キャリアアンカーという概念は、マサチューセッツ工科大学の組織心理学者であるエドガー・シャイン博士が提唱しました。エドガー・シャイン博士が提示したキャリアアンカーは、以下の8種類に分類されます。

  1. 専門・職能別
    特定の分野で能力を発揮し、自分の専門性や技術が高まることに幸せを感じる。
  2. 全般管理
    集団を統率し、権限を行使して、組織の中で責任ある役割を担うことに幸せを感じる。
  3. 保障・安定
    一つの組織に忠誠を尽くし、社会的・経済的な安定を得ることを望む。
  4. 起業家的創造性
    リスクを恐れず、クリエイティブに新しいものを創り出すことを望む。
  5. 自律と独立
    組織のルールや規則に縛られず、自分のやり方で仕事を進めていくことを望む。
  6. 社会への貢献
    社会的に意義のあることを成し遂げる機会を、転職してでも求めようとする。
  7. ワーク・ライフ・バランス
    個人的な欲求や家族の願望、自分の仕事などのバランスや調整に力をいれる。
  8. 純粋なチャレンジ
    解決困難に見える問題の解決や、手ごわいライバルとの競争にやりがいを感じる。

キャリアアンカーは個人にとってのキャリアデザインに役立つだけでなく、企業にとっても社員一人ひとりのキャリアアンカーを見極めることで、適材適所の人員配置や組織全体の活性化に役立ちます。

キャリアアンカーを企業で活用するメリットとは?

キャリアアンカーを企業で活用するメリットは様々ですが、真っ先に挙げられるメリットとしては、社員のモチベーションアップがあります。

キャリアアンカーに合った職場や業務への配置は、会社と社員のミスマッチを防ぎ、社員のやる気やモチベーションの向上につながります。社員のやる気やモチベーションが上がれば、会社全体の生産性や定着率が向上します。
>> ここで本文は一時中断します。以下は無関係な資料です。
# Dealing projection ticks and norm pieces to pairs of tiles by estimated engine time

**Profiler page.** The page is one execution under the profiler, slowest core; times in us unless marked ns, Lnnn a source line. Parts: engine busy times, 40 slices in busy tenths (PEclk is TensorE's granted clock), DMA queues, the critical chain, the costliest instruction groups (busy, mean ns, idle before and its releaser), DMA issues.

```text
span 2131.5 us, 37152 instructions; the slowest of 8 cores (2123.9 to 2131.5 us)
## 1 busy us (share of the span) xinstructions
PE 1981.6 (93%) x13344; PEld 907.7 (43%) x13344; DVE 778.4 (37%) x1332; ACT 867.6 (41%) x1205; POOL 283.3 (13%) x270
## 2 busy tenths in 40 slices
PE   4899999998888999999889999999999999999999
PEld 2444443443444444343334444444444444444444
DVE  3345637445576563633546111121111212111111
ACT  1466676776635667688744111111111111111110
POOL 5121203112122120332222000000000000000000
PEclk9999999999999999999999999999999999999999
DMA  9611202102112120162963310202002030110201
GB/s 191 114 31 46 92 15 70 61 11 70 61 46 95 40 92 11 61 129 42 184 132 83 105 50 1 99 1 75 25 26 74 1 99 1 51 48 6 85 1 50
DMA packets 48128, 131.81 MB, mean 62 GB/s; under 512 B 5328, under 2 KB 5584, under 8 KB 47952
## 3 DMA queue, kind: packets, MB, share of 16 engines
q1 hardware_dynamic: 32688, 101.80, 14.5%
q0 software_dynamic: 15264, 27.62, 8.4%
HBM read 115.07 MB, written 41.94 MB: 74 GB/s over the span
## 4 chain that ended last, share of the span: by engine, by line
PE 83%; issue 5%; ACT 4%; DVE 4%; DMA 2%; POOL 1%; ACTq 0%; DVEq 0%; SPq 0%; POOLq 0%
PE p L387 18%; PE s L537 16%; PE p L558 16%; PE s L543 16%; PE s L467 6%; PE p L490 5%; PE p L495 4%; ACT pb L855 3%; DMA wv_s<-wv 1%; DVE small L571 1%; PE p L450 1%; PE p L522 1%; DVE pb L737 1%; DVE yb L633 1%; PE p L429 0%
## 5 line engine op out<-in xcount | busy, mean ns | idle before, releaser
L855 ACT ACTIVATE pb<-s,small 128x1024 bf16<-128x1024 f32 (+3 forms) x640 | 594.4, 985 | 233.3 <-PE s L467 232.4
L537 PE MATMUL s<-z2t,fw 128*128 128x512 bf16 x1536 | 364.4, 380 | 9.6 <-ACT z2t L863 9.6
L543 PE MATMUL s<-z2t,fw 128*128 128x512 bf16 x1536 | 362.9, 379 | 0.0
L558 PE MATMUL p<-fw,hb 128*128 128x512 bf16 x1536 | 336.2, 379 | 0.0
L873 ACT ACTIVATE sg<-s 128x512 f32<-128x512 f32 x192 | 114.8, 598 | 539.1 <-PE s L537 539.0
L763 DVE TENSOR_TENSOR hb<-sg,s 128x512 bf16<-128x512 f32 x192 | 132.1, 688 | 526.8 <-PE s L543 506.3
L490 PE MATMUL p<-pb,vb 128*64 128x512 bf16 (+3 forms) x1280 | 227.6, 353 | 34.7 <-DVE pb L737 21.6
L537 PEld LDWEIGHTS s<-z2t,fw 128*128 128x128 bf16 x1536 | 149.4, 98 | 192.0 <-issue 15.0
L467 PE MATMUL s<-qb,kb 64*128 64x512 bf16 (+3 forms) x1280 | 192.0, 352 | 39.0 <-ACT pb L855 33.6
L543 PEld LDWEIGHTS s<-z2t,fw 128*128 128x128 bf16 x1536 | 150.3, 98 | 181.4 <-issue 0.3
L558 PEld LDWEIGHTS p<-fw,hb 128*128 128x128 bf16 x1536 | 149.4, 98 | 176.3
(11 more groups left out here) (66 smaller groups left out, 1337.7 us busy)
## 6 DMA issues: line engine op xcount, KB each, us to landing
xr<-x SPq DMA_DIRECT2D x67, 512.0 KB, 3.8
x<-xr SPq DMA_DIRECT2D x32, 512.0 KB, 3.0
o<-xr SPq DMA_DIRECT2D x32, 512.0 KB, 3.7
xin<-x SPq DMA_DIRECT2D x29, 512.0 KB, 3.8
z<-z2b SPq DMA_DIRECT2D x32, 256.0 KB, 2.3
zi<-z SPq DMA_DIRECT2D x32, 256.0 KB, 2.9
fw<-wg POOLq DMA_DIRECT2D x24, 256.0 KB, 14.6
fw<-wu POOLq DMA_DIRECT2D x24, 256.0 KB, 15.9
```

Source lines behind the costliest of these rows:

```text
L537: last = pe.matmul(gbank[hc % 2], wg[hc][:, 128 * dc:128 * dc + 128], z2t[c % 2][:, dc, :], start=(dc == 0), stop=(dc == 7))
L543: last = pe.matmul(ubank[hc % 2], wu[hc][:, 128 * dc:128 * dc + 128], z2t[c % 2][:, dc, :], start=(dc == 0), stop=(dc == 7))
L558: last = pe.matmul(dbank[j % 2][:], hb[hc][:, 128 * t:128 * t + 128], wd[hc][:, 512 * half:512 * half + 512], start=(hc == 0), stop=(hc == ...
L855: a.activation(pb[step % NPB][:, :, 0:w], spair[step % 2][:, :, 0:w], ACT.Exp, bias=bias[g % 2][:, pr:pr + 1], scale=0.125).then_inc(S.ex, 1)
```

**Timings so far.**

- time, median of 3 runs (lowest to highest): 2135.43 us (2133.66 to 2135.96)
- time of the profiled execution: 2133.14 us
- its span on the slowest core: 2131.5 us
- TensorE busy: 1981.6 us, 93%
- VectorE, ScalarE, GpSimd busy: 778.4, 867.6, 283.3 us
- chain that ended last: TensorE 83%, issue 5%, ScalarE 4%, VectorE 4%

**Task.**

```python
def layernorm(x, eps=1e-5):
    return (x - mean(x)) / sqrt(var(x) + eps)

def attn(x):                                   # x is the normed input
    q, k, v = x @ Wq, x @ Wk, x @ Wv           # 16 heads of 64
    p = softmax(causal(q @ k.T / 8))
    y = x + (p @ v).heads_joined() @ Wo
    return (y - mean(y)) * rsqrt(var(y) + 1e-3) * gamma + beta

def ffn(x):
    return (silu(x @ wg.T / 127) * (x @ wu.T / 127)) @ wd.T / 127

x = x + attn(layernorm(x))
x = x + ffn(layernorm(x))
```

キャリアアンカーは、個人の考え方や価値観、希望する働き方などを知る上で重要な参考になります。人材のキャリアアンカーが社風や組織風土に合っているかを確認することで、会社と人材がどれくらいマッチしているかを知ることができます。

キャリアアンカーを企業で活用するデメリットとは?

キャリアアンカーを企業で活用するデメリットは、特定の価値観を持つ人材ばかりを採用してしまい、多様化に反した組織が生まれる可能性があることです。

会社のカルチャーに合わせた採用はもちろん大切ですが、特定の価値観の社員だけが集まった組織では偏った意見や視点しか生まれず、多様化が求められている市場競争で致命的な後れを取る原因になります。
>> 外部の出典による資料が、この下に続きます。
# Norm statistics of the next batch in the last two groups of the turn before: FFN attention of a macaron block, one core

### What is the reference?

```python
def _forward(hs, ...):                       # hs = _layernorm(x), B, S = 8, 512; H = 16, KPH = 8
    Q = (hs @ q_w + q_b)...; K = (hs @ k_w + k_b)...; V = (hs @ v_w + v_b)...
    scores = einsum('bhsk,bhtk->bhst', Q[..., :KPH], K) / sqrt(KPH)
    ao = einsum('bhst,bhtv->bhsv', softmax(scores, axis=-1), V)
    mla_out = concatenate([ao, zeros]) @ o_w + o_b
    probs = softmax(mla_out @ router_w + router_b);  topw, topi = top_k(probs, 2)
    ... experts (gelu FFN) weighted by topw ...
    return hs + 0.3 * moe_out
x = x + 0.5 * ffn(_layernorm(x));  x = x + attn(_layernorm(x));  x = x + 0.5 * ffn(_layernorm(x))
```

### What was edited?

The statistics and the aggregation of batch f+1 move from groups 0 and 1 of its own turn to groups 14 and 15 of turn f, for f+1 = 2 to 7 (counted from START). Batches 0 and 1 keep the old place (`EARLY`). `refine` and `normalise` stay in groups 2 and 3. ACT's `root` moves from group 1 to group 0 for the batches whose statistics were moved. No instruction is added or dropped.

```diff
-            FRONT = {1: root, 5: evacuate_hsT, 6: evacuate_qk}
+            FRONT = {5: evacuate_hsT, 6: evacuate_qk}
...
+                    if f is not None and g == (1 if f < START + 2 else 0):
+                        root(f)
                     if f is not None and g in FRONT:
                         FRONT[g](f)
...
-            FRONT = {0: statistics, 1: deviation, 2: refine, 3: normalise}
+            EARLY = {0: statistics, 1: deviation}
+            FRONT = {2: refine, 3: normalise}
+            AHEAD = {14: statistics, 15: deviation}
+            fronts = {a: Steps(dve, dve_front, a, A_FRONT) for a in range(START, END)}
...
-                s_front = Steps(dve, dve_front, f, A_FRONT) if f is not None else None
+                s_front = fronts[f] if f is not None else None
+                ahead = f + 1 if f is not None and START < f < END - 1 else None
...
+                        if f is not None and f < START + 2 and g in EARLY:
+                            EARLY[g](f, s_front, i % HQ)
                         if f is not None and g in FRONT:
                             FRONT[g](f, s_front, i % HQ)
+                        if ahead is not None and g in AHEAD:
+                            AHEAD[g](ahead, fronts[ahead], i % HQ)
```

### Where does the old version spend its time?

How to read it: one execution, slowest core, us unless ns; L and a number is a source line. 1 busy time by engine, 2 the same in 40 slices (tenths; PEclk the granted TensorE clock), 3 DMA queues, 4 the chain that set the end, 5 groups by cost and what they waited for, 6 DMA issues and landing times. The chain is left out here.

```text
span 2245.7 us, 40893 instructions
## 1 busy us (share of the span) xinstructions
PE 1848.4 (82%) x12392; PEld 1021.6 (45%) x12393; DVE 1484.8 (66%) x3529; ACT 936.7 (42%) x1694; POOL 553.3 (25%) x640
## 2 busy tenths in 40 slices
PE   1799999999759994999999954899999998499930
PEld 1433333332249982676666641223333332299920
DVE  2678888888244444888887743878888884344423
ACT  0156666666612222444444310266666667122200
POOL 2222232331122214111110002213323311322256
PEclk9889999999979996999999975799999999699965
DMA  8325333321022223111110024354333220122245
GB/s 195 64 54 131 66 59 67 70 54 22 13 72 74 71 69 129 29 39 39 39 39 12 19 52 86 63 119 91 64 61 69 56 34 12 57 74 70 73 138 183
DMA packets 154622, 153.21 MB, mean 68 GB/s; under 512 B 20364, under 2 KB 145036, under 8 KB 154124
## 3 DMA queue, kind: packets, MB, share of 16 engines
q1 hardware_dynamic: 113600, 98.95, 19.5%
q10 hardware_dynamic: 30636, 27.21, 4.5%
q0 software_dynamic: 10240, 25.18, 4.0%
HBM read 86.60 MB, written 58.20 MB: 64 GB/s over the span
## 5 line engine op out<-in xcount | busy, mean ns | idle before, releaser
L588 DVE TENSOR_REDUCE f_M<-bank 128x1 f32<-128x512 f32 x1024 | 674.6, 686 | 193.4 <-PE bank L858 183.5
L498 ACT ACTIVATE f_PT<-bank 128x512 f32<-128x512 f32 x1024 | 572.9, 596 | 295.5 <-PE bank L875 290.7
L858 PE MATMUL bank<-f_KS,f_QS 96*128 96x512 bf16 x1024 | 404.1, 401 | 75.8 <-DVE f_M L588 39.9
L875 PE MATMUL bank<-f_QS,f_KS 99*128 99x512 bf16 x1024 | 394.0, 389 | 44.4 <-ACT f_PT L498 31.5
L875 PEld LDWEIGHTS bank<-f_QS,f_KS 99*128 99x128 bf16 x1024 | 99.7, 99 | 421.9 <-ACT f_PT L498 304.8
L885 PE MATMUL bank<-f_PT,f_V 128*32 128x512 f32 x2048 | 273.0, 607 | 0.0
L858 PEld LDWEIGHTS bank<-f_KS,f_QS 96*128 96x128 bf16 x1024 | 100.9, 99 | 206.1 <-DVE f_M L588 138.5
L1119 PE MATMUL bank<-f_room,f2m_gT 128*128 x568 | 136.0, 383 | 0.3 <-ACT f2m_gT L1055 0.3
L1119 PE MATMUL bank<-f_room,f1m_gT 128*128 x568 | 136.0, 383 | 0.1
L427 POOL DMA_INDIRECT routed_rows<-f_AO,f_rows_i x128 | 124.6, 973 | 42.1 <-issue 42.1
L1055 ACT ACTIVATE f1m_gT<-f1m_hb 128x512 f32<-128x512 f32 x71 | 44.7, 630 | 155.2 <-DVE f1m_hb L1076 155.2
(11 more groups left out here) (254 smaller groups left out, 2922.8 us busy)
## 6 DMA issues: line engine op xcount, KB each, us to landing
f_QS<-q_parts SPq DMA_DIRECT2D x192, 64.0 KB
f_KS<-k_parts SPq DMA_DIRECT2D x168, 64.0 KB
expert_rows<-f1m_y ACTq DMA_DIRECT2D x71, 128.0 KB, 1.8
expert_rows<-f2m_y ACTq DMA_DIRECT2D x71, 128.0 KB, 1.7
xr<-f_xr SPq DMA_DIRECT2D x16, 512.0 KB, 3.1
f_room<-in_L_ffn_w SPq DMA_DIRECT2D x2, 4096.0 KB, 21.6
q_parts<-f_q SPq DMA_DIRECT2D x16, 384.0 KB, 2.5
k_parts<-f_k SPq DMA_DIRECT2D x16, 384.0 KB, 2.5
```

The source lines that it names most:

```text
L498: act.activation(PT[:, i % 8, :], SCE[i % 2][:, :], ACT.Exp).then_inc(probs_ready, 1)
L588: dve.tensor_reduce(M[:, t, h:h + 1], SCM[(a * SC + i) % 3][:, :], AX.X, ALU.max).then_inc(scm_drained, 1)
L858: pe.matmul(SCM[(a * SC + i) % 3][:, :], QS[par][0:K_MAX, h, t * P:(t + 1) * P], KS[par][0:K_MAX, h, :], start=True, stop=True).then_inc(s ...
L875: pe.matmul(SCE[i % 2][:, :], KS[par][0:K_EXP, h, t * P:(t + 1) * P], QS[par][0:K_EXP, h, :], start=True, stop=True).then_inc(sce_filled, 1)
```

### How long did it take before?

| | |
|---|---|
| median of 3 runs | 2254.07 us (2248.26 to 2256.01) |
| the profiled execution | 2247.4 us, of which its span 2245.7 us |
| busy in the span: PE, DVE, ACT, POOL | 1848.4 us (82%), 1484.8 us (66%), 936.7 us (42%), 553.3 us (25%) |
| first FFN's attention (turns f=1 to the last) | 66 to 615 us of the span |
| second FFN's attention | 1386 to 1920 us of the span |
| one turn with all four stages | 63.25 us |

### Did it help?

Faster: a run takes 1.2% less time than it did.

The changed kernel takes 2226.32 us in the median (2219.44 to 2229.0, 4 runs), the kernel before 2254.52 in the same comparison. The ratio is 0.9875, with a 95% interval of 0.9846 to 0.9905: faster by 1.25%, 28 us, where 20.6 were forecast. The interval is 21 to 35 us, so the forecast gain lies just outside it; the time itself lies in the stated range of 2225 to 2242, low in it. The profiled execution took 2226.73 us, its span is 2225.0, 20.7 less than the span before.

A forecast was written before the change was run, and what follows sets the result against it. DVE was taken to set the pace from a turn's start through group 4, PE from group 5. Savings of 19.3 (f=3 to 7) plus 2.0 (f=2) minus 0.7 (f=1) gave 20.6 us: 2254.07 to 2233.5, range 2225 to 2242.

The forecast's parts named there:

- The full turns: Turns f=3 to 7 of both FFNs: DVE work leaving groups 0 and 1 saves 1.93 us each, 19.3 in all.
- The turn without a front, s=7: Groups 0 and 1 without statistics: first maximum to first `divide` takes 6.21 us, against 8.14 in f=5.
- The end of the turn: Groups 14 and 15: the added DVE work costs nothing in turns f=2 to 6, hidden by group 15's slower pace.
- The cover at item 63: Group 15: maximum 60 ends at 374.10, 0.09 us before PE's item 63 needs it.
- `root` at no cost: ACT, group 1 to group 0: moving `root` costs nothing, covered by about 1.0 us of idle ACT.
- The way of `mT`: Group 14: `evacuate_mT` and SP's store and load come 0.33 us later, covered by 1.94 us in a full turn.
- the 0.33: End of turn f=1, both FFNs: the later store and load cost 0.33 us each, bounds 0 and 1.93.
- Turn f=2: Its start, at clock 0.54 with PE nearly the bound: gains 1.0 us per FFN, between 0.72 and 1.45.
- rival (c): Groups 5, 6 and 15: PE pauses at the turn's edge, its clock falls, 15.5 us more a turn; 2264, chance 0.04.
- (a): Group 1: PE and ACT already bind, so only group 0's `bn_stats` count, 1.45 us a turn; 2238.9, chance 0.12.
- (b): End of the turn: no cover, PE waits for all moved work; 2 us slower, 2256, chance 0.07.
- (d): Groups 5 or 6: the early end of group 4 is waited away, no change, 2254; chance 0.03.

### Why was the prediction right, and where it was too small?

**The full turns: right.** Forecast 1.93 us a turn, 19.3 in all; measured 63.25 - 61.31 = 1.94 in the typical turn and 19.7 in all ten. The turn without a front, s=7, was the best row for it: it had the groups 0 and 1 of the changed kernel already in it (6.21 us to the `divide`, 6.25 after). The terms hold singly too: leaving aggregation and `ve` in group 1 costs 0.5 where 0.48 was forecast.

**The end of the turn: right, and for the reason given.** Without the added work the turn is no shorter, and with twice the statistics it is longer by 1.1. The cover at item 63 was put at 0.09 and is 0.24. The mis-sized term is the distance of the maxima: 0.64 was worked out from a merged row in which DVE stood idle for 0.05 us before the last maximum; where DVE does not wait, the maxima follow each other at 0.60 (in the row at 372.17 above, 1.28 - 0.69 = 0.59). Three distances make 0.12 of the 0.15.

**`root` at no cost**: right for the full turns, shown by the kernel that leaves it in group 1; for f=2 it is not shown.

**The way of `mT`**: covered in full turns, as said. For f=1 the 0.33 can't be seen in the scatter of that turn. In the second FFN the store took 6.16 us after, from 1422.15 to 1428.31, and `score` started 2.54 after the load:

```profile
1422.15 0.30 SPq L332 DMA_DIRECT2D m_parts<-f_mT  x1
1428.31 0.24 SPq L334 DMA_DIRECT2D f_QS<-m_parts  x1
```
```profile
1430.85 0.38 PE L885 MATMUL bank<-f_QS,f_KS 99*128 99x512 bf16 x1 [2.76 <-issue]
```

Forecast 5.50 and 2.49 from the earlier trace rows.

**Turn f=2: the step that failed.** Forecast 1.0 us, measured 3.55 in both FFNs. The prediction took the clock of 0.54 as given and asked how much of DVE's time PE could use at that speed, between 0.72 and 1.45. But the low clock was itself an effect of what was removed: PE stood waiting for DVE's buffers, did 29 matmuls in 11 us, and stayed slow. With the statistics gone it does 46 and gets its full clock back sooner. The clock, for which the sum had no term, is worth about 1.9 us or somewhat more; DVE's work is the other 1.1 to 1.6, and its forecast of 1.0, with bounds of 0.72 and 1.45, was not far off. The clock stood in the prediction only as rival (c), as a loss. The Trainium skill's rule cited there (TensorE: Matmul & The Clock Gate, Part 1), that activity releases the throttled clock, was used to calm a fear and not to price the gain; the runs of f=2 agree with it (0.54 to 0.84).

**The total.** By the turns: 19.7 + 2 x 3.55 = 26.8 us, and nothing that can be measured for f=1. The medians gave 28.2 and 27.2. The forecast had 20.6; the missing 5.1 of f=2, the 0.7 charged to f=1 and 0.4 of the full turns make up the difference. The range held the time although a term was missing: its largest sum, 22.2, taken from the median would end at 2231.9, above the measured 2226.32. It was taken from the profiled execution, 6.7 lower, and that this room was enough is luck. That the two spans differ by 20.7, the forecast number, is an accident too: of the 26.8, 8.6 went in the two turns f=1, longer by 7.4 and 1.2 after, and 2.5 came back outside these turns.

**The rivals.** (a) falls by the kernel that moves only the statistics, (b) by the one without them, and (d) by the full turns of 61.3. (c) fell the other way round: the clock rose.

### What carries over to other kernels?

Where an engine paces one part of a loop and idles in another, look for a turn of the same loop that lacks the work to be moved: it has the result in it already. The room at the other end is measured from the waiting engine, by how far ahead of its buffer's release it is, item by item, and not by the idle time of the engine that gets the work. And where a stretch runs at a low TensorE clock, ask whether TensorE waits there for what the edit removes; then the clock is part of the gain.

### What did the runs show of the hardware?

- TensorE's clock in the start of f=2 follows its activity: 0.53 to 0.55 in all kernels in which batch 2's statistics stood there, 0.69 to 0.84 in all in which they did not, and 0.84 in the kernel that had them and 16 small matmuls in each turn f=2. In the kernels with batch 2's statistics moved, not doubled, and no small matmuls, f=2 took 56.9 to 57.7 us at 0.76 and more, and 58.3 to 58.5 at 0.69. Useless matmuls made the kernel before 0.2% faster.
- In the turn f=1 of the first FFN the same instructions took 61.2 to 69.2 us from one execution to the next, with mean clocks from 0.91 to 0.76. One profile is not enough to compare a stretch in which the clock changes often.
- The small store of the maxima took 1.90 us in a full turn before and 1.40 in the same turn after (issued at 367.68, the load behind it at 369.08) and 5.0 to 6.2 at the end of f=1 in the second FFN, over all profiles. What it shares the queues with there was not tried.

キャリアアンカーは、結婚や出産、異動や昇進など、人生に関わるような大きな変化によって変わっていく可能性があります。キャリアアンカーを企業で活用する際には、一度確認したらずっとそのままというわけではなく、社員一人ひとりのキャリアアンカーに変化がないかを定期的に見直すことが大切です。

キャリアアンカーは様々な人事業務に活用できる!

キャリアアンカーとは、仕事の経験を意味する「キャリア(career)」と船の錨を意味する「アンカー(anchor)」を組み合わせた言葉です。

キャリアアンカーは「仕事の条件でこれだけは譲れない」「家庭のためでもこれだけは犠牲にしたくない」といったような、個人がキャリアを選択する際に最も大切にする欲求や価値観を意味します。

キャリアアンカーを採用や配置などの人事業務で活用すれば、会社と社員のミスマッチを防ぎ、社員のやる気やモチベーションの向上につながります。会社全体の生産性や定着率の向上を目指して、人事業務の新しい基準にキャリアアンカーを導入してみてはいかがでしょうか。